Share

Aku yang Kamu Selingkuhi!

Bagus menoleh pada Nayna lalu mendelik kesal.

 “Aku sudah telat, Nay.” Ia menghampiri Nayna dengan cepat lalu merebut bungkusan di tangan sang istri. “Nggak basah ‘kan bajunya?” 

Mas Bagus bahkan tak repot-repot menanyakan keadaannya yang setengah basah.

Mungkin baru kali ini Mas Bagus kesal padanya perihal pakaian, karena sejak dulu Nayna selalu mengurus pakaian Mas Bagus dengan baik. Jika ia mengambek dan pulang ke rumah ibunya pun tidak sampai berhari-hari. Biasanya hanya semalam dan akan pulang besok paginya.

“Kenapa terlambat kamu! Saya bilang ‘kan cepetan.” Kedua alis Ibu yang rapi hasil sulaman bergerak-gerak seiring dengan matanya yang melotot-lotot. Sanggup membuat Nayna ciut.

“Tadi hujan deras banget, Bu.”

“Aduh, pantas baju kamu basah. Airnya nggak kena lantai, kan? Barusan habis saya pel loh!”
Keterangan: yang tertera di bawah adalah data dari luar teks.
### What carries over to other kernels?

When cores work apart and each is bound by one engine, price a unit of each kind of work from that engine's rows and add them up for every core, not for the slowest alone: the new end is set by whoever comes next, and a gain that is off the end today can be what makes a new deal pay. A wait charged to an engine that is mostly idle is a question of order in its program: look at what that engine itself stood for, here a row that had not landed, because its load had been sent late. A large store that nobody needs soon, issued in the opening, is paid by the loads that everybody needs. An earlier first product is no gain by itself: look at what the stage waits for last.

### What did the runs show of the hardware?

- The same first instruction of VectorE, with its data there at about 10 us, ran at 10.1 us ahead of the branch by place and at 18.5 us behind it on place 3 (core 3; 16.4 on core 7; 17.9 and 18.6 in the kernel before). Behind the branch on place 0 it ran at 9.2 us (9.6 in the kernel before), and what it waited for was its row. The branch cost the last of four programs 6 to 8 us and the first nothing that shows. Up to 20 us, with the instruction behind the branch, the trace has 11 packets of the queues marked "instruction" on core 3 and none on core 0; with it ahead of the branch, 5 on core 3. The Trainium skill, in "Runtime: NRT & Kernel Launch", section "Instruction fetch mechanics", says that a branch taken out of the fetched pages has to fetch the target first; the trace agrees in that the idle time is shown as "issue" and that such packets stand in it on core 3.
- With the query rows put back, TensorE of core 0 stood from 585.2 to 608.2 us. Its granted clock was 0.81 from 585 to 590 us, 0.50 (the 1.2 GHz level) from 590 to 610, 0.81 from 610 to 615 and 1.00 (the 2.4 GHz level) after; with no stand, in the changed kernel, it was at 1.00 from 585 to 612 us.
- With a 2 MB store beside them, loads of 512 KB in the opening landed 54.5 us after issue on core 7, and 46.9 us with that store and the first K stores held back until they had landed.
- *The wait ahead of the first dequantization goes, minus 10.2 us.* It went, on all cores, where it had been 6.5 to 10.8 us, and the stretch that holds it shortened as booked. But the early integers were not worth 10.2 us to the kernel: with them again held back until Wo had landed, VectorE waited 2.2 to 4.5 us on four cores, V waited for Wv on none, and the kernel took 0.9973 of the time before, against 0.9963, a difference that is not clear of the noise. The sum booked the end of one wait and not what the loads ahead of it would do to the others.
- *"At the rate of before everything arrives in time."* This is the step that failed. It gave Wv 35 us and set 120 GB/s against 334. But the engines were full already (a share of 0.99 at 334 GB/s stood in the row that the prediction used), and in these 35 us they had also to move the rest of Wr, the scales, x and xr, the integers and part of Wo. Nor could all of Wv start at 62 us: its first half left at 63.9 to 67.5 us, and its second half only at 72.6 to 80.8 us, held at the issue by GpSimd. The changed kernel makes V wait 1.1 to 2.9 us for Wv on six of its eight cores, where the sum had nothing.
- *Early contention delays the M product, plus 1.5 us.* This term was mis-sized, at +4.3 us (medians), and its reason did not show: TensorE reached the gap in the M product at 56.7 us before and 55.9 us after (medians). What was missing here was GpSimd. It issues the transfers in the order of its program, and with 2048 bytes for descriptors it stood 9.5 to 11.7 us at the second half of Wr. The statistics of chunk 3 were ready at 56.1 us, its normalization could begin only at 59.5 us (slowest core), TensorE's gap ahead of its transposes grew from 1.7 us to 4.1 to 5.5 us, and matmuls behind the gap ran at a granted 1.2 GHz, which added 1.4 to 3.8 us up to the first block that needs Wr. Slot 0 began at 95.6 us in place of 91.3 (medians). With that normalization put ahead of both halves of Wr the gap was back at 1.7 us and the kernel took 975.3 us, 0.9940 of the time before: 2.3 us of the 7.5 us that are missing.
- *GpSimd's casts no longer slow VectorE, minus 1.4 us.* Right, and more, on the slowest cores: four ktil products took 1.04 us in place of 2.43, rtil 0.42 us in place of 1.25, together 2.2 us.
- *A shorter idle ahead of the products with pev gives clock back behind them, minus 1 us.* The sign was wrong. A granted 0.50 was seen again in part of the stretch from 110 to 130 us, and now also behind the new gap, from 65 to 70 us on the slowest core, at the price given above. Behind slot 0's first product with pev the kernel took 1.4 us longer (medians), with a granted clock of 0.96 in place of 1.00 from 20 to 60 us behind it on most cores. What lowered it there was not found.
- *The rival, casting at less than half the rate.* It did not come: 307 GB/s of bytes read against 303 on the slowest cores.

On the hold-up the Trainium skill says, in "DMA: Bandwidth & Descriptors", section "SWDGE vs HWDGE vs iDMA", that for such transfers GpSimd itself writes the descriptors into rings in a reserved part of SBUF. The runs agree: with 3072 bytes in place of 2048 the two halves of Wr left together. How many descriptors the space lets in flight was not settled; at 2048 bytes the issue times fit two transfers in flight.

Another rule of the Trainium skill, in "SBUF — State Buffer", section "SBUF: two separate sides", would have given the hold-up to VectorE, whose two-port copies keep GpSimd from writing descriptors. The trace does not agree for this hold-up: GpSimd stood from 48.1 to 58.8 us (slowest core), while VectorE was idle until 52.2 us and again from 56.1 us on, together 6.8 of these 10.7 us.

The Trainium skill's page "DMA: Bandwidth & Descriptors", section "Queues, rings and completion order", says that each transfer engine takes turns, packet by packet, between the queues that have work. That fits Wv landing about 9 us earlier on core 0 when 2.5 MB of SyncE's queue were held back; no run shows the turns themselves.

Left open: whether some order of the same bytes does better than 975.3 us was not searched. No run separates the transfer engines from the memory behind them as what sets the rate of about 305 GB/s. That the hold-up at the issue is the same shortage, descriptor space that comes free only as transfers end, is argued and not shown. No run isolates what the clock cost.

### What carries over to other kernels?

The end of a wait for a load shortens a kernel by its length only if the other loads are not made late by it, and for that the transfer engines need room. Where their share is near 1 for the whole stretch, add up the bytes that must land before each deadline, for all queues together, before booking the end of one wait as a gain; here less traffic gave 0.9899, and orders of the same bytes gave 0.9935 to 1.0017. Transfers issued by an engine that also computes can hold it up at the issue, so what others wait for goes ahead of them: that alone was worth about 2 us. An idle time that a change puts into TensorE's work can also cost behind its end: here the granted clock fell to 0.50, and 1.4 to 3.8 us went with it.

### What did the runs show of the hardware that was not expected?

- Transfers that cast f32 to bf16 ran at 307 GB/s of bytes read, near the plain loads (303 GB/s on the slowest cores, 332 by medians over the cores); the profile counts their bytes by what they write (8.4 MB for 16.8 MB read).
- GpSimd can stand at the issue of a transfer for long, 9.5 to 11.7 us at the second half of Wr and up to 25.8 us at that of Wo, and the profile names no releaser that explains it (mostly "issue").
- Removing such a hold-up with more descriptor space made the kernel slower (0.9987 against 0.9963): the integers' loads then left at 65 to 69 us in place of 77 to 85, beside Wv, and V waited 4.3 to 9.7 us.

“Maaf, Bu.” Nayna menunduk pahit.

“Ya udah, ganti baju sana. Bagus sudah sarapan, tapi bukan berarti kamu boleh santai! Di dapur banyak piring. Kamu habis liburan ‘kan di rumahmu nggak ngerjain apa-apa?”

Nayna menatap lantai dengan sayu. Berulang kali kata sabar itu mampir di benaknya seperti mantra.

Ia mengikuti Mas Bagus masuk ke kamar paling ujung. Di sana ada beberapa daster yang ia tinggalkan manakala jika sedang menginap di rumah Ibu.

Sedang Mas Bagus membelakanginya untuk memakai pakaian. Sama sekali tak terlihat tanda-tanda rasa bersalah dari sikapnya.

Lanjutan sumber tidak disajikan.